YOUR TASK: Look through the entries below and count the lines that contain "lhsT". Reply with that number only.

____________

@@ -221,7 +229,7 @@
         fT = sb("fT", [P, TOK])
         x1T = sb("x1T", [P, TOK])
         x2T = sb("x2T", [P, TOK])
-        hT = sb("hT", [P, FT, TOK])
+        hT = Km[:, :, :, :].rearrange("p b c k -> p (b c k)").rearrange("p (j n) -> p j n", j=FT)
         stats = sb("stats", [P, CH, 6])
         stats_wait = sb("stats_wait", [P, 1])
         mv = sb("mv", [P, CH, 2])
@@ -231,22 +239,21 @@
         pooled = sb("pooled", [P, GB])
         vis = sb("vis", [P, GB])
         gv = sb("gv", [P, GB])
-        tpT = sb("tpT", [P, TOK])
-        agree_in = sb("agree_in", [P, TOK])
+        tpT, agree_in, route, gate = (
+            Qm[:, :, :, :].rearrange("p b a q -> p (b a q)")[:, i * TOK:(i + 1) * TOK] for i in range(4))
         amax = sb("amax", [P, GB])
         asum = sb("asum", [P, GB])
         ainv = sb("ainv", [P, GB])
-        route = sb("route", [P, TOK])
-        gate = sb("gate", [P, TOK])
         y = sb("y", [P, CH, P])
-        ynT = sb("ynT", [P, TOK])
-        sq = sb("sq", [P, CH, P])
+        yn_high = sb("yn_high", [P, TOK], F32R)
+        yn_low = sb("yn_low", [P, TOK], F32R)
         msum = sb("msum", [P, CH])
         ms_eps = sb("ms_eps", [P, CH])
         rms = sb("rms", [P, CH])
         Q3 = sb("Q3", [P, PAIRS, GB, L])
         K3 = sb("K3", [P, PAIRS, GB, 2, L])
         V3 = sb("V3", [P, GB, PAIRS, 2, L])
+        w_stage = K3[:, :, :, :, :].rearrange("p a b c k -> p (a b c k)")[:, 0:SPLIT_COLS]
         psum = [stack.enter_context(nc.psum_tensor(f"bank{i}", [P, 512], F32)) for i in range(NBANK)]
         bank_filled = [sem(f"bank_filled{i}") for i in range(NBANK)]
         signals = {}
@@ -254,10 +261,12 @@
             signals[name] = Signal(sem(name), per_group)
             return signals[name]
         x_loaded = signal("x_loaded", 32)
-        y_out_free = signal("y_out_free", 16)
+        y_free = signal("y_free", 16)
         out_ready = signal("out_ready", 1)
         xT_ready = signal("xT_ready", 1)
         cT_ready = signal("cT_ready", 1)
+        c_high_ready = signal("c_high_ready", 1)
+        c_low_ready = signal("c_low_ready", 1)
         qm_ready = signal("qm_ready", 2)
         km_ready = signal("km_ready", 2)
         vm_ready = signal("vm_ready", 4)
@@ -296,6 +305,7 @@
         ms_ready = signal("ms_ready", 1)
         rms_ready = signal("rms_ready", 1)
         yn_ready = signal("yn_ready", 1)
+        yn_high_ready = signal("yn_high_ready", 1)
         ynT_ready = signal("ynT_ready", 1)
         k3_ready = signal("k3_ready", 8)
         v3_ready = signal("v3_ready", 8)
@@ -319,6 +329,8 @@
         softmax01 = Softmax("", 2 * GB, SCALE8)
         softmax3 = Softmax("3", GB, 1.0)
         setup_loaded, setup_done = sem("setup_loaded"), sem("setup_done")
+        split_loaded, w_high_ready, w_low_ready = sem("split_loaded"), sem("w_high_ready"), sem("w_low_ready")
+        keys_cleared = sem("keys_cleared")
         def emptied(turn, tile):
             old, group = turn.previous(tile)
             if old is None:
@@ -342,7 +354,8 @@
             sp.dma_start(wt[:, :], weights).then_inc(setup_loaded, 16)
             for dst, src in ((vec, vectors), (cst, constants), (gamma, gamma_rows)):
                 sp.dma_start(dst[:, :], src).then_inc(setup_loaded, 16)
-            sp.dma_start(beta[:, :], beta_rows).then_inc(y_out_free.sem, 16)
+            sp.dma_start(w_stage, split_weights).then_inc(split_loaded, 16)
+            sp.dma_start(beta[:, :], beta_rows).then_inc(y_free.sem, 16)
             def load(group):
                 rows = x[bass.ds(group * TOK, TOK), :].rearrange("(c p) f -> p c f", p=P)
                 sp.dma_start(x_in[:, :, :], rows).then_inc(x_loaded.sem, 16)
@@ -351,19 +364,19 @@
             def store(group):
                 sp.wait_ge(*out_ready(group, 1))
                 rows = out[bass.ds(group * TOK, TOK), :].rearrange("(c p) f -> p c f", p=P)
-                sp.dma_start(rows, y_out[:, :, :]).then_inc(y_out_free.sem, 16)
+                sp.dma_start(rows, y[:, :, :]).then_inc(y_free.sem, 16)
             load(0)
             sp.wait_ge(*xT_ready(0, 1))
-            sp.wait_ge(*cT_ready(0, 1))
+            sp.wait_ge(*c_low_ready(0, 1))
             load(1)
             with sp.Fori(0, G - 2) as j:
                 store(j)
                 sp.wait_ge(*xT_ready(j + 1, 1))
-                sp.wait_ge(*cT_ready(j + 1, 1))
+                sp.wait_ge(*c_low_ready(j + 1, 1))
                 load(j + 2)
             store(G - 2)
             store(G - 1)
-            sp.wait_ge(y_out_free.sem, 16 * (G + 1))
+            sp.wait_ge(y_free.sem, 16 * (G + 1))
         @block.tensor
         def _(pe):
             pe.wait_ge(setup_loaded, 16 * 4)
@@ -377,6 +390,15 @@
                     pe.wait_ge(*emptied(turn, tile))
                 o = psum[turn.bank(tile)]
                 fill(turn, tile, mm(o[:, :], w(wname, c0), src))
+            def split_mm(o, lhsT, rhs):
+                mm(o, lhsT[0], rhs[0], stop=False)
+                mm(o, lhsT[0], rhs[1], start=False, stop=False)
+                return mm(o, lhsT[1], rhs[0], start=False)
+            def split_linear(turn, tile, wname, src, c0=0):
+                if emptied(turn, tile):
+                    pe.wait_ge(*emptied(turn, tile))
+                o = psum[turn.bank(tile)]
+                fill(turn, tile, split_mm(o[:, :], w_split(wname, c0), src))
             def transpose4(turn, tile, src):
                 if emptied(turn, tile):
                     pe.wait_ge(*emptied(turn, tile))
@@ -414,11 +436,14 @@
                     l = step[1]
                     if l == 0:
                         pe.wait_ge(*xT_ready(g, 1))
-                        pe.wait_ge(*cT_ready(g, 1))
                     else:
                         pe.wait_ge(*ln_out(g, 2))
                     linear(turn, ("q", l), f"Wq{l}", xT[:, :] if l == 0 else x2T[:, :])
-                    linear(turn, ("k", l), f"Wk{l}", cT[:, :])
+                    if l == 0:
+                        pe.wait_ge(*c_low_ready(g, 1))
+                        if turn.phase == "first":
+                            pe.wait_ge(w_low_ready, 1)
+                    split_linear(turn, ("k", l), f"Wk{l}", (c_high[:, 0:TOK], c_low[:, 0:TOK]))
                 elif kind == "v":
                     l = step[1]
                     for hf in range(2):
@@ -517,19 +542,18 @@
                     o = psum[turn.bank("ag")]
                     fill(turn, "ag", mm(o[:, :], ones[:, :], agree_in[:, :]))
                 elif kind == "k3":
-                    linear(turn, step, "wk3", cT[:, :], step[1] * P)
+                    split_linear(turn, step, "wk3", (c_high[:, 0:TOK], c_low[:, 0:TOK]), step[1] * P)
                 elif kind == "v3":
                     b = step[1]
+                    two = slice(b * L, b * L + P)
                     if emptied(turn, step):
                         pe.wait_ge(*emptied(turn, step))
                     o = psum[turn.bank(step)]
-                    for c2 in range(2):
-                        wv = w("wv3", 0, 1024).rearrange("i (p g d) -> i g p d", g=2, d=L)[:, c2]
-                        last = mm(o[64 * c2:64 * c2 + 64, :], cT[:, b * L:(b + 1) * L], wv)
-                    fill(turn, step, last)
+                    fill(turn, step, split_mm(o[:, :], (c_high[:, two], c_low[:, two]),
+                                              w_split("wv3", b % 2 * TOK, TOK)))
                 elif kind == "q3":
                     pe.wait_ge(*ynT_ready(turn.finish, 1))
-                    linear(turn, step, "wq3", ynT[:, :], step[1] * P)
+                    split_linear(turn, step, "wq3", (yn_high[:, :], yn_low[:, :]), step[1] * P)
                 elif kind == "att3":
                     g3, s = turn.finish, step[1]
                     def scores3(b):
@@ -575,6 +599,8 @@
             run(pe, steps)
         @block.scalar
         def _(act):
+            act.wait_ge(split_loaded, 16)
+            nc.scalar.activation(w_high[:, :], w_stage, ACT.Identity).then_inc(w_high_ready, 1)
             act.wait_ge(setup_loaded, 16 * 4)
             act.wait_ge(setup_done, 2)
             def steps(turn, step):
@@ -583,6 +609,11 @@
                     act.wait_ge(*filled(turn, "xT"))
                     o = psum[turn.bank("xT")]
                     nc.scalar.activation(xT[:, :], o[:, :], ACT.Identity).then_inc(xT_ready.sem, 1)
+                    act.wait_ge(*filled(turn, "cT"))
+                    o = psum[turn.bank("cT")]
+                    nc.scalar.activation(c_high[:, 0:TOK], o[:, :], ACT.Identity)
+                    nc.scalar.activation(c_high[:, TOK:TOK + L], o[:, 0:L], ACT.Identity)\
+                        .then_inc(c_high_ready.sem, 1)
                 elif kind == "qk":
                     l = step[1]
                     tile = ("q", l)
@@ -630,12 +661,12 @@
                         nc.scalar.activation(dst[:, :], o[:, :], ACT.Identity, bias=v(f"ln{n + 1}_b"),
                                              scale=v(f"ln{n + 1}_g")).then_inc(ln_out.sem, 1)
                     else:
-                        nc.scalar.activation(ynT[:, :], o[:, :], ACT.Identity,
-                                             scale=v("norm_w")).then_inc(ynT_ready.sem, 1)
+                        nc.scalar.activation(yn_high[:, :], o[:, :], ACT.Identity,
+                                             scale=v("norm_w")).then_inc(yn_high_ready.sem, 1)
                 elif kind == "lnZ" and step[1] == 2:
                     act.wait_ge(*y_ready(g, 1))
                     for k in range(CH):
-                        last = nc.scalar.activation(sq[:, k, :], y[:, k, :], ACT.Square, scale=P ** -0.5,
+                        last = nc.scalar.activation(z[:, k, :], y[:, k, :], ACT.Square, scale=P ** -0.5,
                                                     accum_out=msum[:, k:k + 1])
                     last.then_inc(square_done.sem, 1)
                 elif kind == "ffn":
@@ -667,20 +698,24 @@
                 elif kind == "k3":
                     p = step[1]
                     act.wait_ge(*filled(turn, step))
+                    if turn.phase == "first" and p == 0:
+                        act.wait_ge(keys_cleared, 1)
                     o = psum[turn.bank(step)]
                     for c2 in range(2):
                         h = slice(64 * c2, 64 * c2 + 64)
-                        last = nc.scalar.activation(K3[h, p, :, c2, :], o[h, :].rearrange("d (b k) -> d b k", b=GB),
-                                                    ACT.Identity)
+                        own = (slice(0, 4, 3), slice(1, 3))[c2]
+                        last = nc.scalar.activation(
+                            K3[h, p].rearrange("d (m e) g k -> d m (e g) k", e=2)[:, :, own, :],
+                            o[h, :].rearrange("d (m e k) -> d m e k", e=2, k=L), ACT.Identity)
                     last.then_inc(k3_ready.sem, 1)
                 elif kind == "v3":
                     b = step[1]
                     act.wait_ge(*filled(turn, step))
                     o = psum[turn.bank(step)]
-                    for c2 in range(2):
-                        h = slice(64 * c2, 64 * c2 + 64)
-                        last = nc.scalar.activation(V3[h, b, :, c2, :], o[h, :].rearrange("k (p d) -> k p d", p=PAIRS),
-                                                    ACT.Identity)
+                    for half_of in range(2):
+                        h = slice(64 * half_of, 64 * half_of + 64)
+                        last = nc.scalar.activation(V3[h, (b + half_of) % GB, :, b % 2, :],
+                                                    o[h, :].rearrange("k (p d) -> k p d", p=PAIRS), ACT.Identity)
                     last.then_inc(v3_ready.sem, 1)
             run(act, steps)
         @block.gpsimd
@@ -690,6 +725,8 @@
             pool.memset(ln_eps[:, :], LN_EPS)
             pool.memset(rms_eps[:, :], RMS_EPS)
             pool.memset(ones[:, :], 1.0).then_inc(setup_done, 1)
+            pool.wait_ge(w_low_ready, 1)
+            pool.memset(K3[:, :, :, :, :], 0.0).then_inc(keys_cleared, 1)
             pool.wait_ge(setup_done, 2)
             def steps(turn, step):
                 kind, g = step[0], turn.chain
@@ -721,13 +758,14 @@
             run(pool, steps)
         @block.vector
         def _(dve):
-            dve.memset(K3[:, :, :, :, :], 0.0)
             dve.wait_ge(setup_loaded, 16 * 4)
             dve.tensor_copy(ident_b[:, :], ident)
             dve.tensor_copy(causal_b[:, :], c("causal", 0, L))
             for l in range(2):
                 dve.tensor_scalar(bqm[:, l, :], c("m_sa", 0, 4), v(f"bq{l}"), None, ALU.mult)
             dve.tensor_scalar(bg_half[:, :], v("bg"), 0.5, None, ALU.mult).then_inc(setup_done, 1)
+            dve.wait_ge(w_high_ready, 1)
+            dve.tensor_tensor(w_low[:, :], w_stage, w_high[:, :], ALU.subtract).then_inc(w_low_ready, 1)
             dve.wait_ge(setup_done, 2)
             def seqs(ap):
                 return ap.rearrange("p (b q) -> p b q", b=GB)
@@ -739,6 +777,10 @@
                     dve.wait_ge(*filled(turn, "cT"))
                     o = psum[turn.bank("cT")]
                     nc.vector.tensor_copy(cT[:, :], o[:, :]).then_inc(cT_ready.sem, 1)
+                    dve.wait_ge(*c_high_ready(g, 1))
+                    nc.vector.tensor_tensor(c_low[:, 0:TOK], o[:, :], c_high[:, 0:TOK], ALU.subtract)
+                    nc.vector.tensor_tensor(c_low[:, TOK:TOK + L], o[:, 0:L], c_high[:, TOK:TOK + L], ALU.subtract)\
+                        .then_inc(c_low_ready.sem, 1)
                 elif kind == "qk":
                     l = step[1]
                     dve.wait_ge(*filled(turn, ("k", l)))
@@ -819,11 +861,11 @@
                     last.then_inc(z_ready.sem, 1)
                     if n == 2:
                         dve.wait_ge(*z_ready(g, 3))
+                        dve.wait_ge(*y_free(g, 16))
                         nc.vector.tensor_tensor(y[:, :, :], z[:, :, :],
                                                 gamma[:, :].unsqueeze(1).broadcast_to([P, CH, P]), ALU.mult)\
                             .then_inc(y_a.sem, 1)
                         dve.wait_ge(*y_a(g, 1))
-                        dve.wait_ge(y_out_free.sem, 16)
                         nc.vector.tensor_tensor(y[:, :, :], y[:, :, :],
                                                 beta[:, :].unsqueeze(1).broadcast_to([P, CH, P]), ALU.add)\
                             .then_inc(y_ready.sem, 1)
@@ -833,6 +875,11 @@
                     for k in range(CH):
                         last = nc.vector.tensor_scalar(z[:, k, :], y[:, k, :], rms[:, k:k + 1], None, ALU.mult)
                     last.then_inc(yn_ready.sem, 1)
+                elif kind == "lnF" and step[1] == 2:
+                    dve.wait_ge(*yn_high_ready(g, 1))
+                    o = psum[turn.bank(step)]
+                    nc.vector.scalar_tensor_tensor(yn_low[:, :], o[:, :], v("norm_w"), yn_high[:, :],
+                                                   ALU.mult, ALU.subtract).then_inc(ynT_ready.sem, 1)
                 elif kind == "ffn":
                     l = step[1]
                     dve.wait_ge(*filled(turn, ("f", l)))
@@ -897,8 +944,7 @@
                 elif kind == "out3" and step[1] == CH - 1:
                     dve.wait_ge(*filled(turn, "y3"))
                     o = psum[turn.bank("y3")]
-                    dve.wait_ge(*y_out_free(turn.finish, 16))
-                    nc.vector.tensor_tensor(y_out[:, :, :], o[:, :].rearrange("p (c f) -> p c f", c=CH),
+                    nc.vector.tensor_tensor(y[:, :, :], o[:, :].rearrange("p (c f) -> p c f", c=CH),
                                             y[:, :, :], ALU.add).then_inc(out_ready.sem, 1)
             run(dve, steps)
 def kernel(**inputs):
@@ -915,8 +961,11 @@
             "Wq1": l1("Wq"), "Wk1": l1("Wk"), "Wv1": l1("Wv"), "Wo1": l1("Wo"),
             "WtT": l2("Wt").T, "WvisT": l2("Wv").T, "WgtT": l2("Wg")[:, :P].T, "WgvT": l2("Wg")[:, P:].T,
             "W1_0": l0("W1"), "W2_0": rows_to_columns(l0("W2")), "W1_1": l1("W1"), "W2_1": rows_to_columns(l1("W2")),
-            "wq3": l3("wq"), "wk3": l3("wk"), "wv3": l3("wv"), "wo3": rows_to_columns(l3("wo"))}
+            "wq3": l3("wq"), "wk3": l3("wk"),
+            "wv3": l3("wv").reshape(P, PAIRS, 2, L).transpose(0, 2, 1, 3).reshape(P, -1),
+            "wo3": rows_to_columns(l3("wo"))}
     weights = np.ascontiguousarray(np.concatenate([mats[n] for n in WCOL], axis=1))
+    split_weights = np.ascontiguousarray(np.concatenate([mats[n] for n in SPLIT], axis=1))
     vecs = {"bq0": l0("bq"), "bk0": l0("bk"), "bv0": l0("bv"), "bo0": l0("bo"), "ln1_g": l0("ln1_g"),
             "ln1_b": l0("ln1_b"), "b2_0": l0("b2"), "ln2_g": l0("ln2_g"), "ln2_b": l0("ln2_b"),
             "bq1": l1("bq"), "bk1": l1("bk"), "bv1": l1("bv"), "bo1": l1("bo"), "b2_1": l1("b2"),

____________

SOLUTION TO THIS EXERCISE: 4